The undersigned, an Eligible Institution (defined in Section 3 of the Offer to Purchase), hereby (i) represents that the tender of Company Shares effected hereby complies with Rule 14e-4 under the Securities Exchange Act of 1934, as amended and (ii) guarantees delivery to the Depositary, at one of its addresses set forth above, of certificates representing the Company Shares tendered hereby, in proper form for transfer, or a confirmation of a book entry transfer of such Company Shares into the Depositary’s account at the Depository Trust Company (pursuant to the procedures set forth in Section 3 of the Offer to Purchase), in either case together with a properly completed and duly executed Letter of Transmittal (or email thereof) or, in the case of a book-entry transfer, an Agent’s Message (defined in Section 3 of the Offer to Purchase), together with any other documents required by the Letter of Transmittal, all within two (2) NASDAQ trading days (as defined in the Offer to Purchase) after the date hereof.

The Eligible Institution that completes this form must communicate the guarantee to the Depositary and must deliver the Letter of Transmittal, certificates for Company Shares and/or any other required documents to the Depositary within the time period shown above.

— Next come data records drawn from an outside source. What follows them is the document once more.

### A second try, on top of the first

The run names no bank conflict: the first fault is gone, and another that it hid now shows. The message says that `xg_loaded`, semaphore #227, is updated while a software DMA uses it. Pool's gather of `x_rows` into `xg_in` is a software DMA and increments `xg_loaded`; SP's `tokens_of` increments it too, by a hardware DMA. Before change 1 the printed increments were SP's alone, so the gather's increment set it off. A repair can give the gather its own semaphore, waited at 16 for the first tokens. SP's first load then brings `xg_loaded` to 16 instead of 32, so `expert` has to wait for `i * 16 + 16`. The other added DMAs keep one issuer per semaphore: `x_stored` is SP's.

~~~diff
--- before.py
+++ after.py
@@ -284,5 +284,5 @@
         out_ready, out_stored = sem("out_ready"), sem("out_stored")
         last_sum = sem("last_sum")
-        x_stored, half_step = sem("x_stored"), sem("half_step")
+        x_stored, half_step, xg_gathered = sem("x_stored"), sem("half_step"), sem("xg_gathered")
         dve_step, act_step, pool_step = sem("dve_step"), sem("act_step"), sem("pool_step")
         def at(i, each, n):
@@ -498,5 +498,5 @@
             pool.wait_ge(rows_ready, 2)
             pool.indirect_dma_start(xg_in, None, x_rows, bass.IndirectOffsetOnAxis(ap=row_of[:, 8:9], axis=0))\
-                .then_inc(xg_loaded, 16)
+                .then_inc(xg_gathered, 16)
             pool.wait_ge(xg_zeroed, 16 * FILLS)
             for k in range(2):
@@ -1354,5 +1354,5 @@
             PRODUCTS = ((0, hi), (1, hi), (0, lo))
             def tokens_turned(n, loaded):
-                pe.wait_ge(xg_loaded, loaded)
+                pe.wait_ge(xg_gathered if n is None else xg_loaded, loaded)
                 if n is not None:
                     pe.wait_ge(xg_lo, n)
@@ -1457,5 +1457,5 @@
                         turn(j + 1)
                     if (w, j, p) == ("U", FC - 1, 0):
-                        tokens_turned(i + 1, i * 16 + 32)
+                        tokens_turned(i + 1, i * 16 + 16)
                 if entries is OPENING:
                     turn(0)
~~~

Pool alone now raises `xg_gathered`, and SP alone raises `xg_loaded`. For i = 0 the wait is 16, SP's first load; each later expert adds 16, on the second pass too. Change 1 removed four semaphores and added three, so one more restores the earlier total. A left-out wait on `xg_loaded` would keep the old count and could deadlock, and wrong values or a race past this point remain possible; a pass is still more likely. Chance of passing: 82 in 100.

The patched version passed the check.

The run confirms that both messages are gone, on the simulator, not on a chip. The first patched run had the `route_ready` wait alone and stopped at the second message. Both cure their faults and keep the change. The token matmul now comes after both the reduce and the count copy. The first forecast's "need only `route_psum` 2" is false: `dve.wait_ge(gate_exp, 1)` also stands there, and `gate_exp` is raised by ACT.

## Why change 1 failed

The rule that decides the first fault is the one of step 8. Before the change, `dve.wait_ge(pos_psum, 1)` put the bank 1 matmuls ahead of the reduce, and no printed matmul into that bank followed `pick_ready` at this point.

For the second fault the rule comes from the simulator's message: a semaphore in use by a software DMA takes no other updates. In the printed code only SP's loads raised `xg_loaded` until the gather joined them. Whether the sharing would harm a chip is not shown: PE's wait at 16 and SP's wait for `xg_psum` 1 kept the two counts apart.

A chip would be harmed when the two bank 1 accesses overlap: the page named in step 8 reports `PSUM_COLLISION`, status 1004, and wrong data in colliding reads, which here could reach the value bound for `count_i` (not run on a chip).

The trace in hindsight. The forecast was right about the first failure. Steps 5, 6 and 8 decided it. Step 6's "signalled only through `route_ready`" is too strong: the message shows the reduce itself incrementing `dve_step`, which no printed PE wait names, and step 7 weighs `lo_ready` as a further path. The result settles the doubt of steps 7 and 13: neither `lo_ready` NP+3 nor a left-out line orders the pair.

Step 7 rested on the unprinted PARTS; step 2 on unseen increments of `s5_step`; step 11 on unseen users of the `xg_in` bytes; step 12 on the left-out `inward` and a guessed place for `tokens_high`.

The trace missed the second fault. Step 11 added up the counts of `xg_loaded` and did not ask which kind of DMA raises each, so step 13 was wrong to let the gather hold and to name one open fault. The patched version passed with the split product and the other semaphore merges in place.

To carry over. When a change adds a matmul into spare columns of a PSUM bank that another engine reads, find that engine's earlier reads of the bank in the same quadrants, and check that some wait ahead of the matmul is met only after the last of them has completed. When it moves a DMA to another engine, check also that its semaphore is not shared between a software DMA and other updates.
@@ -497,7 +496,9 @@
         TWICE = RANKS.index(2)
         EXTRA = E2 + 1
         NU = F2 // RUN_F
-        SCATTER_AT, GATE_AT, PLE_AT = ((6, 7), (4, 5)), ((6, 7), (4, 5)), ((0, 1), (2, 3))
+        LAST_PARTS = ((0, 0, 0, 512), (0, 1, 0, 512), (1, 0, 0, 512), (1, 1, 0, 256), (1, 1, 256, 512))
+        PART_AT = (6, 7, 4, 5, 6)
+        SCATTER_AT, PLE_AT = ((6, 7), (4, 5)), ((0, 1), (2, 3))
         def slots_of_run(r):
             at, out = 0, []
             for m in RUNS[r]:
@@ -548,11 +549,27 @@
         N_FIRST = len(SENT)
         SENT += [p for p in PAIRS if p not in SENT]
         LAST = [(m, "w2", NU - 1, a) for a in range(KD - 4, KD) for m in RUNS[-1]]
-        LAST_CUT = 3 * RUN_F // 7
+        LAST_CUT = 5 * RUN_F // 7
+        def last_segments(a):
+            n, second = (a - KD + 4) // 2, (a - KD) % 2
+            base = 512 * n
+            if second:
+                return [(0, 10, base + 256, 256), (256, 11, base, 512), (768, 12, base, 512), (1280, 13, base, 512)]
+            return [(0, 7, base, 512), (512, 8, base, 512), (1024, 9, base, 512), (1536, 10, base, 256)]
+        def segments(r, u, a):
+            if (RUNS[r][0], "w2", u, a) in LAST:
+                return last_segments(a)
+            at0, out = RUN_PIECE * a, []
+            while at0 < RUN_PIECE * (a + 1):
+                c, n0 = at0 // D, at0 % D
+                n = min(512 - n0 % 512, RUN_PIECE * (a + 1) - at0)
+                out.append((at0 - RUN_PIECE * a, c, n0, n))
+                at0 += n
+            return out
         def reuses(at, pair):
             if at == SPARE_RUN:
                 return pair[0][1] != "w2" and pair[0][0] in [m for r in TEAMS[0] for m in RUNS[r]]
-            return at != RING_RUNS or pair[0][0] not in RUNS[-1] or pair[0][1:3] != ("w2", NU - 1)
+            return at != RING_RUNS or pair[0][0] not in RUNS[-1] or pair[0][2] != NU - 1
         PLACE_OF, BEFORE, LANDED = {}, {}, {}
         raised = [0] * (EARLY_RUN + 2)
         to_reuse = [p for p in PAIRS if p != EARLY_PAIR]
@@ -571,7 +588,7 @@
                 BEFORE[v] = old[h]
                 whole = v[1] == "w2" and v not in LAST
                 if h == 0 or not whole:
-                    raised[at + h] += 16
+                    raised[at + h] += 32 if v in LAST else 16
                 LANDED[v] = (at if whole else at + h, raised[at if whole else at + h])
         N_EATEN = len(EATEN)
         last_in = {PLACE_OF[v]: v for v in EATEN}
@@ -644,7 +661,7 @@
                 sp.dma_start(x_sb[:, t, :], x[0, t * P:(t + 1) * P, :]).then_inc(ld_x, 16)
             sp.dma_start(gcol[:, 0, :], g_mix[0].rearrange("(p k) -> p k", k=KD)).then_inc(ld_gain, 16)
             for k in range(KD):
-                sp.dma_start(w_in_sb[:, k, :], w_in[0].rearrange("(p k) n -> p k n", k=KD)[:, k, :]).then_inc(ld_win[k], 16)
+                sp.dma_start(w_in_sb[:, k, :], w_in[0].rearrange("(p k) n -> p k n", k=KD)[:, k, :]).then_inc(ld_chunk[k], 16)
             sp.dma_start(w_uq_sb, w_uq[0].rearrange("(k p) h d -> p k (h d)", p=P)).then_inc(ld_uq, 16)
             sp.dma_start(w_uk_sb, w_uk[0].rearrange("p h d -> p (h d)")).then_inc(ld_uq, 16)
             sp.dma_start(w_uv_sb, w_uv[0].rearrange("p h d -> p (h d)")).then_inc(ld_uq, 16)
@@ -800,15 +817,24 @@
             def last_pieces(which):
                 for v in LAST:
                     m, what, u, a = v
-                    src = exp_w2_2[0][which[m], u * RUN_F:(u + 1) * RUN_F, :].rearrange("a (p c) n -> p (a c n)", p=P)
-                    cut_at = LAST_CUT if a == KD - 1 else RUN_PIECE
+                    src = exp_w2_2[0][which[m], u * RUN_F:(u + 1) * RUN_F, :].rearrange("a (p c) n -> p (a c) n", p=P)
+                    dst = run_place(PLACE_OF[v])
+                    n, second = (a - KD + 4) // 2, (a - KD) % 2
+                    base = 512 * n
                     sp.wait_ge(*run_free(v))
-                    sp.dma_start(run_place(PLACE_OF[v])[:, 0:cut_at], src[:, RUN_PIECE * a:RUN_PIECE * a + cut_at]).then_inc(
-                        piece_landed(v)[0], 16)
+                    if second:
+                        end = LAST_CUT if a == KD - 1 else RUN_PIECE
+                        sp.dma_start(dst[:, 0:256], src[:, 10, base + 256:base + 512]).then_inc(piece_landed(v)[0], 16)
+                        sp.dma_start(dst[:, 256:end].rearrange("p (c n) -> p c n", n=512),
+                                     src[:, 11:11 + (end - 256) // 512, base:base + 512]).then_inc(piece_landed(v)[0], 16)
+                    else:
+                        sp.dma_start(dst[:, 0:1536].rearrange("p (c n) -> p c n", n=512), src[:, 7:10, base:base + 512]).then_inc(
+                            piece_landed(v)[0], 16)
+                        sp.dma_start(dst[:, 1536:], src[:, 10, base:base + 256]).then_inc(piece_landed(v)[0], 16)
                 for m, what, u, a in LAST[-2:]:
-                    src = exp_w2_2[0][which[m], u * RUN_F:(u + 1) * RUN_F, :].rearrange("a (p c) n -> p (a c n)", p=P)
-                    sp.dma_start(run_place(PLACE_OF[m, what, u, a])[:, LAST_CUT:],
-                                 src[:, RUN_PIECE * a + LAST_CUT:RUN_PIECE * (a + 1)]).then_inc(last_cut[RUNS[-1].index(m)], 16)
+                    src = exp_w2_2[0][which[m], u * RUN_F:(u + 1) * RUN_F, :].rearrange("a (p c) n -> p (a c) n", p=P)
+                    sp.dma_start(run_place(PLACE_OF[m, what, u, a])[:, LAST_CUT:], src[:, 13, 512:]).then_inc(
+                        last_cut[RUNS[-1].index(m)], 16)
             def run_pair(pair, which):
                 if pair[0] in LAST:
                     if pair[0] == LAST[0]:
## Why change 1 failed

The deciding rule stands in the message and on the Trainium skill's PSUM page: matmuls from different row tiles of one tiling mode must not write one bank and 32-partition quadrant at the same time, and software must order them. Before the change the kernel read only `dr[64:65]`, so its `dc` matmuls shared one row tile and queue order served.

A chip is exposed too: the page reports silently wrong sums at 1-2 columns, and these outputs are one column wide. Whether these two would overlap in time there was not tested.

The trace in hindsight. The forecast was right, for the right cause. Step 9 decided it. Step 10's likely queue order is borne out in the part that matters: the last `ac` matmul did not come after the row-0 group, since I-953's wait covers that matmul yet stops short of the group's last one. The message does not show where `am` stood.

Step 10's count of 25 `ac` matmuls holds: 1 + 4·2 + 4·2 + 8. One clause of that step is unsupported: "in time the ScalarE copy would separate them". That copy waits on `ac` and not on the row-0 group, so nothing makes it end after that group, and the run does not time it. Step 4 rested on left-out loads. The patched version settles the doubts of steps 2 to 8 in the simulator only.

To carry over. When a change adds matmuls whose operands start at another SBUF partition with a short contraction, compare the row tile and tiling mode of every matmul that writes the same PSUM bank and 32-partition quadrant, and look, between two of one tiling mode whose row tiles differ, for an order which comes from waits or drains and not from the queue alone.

Failure to do so could result in a financial loss to such Eligible Institution.

 

Name of Firm:      

    

 

Address:      

    

 

(Zip Code)

 

Area Code and Telephone Number:      

    

 

Authorized Signature:      

    

 

Name:    

    
(Please type or print)

Title:      

    

Date:      

    

 

NOTE:

   DO NOT SEND CERTIFICATES REPRESENTING TENDERED COMPANY SHARES WITH THIS NOTICE. CERTIFICATES REPRESENTING TENDERED COMPANY SHARES SHOULD BE SENT WITH YOUR LETTER OF TRANSMITTAL.